Methods: We designed this retrospective study between 2016-2017. Age groups were classified into 3 classes: Patients < 60 years were Group 1, patients between 60-70 years were Group 2, and patients > 70 years were Group 3. We recorded patients’ age, ICU indication, demographic data, APACHE-II, ASA, length of hospital stays and mortality.
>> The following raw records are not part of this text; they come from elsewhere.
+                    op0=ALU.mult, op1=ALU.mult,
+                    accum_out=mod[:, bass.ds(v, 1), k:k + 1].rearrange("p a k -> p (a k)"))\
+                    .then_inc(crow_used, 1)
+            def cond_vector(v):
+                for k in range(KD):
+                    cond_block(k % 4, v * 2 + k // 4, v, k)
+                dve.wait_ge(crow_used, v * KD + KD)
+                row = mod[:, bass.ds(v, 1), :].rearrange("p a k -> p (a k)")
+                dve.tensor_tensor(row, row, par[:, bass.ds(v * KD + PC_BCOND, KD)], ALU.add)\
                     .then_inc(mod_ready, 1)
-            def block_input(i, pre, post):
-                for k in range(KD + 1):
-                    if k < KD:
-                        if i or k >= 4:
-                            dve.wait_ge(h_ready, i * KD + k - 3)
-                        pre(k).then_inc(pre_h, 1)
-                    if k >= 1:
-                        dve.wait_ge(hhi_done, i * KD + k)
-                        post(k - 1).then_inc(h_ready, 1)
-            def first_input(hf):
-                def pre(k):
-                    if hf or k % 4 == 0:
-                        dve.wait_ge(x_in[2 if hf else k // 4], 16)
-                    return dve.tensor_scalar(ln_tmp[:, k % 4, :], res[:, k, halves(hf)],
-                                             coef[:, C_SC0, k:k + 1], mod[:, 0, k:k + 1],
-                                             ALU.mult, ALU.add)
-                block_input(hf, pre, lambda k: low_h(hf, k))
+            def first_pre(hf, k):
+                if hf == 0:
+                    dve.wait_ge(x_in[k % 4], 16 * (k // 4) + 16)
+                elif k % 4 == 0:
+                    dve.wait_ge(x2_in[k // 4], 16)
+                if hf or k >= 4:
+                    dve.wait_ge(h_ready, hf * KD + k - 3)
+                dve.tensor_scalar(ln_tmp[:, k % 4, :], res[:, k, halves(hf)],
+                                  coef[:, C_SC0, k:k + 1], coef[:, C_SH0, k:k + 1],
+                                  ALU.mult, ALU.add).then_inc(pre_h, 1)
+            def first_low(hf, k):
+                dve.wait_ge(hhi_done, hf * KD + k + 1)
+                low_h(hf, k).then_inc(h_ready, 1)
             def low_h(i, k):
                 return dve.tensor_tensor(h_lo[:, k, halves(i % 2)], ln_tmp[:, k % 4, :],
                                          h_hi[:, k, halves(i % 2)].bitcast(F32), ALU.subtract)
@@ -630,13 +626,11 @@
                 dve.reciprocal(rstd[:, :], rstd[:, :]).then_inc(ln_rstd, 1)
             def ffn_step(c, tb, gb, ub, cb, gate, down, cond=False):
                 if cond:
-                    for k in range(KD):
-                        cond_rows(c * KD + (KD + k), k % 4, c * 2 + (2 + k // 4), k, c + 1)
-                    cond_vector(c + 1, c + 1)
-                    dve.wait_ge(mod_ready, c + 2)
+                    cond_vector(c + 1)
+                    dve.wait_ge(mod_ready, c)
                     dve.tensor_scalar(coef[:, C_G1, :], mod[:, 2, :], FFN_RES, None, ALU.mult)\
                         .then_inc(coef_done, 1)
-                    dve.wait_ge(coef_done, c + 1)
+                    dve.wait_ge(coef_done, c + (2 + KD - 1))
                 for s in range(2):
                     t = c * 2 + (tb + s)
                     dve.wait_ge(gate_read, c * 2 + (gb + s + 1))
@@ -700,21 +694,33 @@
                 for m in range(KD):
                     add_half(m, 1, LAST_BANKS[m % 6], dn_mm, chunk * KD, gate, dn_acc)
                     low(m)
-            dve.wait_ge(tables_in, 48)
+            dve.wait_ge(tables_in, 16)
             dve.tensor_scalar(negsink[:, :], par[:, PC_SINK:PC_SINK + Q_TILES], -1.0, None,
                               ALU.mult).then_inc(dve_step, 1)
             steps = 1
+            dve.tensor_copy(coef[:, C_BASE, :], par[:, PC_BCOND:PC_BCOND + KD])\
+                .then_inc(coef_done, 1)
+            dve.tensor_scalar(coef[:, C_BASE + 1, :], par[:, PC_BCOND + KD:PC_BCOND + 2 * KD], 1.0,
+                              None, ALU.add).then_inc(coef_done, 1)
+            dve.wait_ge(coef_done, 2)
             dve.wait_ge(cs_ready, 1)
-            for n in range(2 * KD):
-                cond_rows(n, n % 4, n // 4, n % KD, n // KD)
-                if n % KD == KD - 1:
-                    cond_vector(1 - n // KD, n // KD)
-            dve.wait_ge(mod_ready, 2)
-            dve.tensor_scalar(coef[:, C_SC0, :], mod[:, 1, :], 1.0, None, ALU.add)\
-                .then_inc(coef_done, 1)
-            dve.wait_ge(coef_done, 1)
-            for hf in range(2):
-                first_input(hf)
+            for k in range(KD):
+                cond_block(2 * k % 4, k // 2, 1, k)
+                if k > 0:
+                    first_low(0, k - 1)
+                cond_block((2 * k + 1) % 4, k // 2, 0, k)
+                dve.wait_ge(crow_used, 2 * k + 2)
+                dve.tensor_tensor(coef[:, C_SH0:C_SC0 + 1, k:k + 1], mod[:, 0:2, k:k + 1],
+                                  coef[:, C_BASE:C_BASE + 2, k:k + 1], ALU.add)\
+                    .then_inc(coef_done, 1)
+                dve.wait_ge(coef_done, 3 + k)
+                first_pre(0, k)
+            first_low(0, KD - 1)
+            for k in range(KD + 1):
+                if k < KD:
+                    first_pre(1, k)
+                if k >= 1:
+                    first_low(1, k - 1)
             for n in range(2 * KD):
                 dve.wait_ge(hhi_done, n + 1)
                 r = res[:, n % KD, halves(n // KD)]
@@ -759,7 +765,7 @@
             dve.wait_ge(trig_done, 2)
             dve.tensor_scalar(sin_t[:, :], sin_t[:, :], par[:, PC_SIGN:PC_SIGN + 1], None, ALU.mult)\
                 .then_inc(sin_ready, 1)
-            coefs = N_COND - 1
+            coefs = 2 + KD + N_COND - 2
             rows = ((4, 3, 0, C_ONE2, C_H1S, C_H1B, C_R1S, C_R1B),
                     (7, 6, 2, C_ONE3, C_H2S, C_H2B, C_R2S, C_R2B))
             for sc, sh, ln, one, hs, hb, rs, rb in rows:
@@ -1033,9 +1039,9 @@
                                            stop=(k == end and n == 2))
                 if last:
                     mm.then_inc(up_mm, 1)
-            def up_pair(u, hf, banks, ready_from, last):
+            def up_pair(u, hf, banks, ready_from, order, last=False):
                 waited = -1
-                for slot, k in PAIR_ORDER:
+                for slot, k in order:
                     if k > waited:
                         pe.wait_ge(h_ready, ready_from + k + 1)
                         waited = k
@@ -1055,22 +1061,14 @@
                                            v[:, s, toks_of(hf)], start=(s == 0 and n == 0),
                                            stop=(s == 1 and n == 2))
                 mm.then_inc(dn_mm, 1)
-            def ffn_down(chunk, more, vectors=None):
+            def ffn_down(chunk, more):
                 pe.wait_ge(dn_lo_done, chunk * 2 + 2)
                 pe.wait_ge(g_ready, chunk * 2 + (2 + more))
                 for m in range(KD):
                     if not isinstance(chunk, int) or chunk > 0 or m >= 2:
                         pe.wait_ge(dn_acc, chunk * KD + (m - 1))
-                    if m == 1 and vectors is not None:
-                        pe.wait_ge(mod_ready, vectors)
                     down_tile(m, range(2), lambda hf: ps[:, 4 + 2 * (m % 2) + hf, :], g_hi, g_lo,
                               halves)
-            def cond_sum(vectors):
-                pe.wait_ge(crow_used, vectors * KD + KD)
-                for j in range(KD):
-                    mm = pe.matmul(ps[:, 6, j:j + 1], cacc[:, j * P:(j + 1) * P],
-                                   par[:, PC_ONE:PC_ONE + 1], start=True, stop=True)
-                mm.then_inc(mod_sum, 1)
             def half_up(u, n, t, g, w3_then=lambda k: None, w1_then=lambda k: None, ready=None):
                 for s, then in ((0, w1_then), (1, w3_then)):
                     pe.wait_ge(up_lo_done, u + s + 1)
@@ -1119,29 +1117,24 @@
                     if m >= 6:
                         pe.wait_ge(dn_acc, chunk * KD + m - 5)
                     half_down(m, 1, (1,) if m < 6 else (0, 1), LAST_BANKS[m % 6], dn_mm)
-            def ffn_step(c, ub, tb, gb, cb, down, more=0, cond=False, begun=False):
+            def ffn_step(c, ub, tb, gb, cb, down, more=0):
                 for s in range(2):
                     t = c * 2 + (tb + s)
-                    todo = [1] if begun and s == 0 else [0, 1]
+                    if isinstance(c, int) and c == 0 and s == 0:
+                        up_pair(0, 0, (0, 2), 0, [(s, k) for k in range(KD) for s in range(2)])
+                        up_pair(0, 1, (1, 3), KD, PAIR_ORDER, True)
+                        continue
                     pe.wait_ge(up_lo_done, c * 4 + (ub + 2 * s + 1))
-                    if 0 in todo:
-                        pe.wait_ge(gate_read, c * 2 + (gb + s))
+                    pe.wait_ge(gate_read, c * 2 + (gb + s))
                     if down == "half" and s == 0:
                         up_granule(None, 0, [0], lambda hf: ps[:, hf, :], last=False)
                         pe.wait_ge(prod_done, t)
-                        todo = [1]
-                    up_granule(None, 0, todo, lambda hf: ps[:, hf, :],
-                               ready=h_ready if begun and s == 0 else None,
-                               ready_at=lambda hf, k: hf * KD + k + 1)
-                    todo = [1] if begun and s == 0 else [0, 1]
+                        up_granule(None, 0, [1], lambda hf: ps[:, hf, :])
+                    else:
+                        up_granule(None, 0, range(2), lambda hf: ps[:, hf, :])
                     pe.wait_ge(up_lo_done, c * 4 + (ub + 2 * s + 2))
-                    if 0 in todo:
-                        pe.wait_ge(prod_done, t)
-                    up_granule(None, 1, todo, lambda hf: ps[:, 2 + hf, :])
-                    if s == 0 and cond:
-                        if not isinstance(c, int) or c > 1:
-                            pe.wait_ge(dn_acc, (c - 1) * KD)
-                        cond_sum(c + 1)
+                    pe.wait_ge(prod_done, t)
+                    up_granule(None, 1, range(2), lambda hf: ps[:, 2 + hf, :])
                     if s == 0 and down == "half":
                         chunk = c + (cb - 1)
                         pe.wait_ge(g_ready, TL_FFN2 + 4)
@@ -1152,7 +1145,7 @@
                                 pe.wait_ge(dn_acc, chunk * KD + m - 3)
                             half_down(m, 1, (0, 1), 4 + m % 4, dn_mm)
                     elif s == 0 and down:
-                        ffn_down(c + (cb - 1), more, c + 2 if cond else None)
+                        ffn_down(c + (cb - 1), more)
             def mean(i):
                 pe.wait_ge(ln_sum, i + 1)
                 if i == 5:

Results: We analysed 150 patients and reported mortality for 58 patients (38.7%). We did not detect any association between age and mortality for all groups. ASA, length of ICU stays and predicted mortality rate, were significantly higher for exitus patients (p < 0.001). The ROC curve for the APACHE-II score, with a cut-off point of 23, demonstrated 74.14% sensitivity, 60.87% specificity, an area under the curve (AUC) of 67.3%, with 4.5% standard deviation (SD). The ODDS ratio for APACHE-II scores was 4.459 (95% CI: 2.167-9.176). For the adjusted mortality rate, ROC analysis identified a cut-off of 60.8 with 70.69% sensitivity, 52.17% specificity, AUC of 61.2% and 4.6% SD. The ODDS ratio for the adjusted mortality rate was 2.631 (95% CI: 1.309-5.287).
Conclusion: We could not demonstrate any correlation between age and mortality. We consider APACHE-II as a valuable scoring system to predict mortality. We do not consider age as a predictor of mortality. Therefore, we do not suggest its use as a sole prognostic marker in ICU patients.